■ EXERCISE REQUIREMENTS
Lines that contain "ARENA" are to be copied from the material, every one of them.

■ RECORDS FOR THE TASK
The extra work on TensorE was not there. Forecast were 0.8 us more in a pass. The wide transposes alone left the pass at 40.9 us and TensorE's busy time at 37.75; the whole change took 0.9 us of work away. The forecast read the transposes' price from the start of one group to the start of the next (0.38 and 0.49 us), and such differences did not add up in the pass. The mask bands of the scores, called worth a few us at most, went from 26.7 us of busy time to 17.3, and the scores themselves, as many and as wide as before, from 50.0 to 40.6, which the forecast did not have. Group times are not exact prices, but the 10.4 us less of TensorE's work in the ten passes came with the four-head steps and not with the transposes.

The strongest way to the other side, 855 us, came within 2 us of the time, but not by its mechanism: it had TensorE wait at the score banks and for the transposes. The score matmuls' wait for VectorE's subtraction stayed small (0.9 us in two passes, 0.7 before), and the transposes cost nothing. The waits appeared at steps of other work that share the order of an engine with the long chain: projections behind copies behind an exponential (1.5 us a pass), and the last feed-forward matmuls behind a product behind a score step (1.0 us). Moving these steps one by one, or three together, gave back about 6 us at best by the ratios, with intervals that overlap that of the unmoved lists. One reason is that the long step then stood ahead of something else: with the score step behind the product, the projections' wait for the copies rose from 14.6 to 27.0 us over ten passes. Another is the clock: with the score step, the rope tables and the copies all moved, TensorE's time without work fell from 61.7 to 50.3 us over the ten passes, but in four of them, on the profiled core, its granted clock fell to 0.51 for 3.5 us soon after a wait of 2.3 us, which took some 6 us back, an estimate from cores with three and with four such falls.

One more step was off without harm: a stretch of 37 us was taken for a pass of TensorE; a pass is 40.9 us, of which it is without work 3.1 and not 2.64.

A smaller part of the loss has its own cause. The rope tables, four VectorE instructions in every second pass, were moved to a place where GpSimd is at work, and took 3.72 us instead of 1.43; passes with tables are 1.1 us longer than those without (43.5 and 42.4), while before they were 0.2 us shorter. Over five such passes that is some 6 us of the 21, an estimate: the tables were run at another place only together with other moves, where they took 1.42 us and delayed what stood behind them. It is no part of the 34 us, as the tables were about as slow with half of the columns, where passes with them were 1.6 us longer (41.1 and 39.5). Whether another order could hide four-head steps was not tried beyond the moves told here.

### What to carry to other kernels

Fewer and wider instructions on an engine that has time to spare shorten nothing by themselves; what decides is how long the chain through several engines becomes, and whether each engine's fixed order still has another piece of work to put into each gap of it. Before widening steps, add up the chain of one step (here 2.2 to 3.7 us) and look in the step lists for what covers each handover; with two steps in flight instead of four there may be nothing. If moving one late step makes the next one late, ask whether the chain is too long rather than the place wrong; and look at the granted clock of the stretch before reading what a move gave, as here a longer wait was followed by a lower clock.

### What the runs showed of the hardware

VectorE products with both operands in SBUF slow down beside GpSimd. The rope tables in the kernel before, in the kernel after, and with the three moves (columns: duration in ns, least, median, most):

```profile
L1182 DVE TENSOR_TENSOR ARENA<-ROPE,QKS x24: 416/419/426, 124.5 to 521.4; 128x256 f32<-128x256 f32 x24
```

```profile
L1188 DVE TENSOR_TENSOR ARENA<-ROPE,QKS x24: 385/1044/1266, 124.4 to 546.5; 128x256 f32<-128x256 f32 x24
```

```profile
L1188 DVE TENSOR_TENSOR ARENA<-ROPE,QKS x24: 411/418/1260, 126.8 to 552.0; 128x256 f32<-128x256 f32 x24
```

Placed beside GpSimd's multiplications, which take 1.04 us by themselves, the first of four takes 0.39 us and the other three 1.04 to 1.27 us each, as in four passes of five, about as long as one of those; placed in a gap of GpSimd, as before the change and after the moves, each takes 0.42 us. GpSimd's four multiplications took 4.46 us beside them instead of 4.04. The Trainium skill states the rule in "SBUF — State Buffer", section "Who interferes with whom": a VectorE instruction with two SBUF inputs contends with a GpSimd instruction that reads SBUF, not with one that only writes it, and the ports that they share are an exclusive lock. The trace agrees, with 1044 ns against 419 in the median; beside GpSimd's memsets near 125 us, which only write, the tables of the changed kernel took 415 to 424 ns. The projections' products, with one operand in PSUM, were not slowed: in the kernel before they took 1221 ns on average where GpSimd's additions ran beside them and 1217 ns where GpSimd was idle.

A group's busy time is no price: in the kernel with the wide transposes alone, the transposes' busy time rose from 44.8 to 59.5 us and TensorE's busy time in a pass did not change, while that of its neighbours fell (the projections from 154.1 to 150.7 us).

■ COMPLETED EXERCISE
L1182 DVE TENSOR_TENSOR ARENA<-ROPE,QKS x24: 416/419/426, 124.5 to 521.4; 128x256 f32<-128x256 f32 x24
L1188 DVE TENSOR_TENSOR ARENA<-ROPE,QKS x24: 385/1044/1266, 124.4 to 546.5; 128x256 f32<-128x256 f32 x24
L1188 DVE TENSOR_TENSOR ARENA<-ROPE,QKS x24: 411/418/1260, 126.8 to 552.0; 128x256 f32<-128x256 f32 x24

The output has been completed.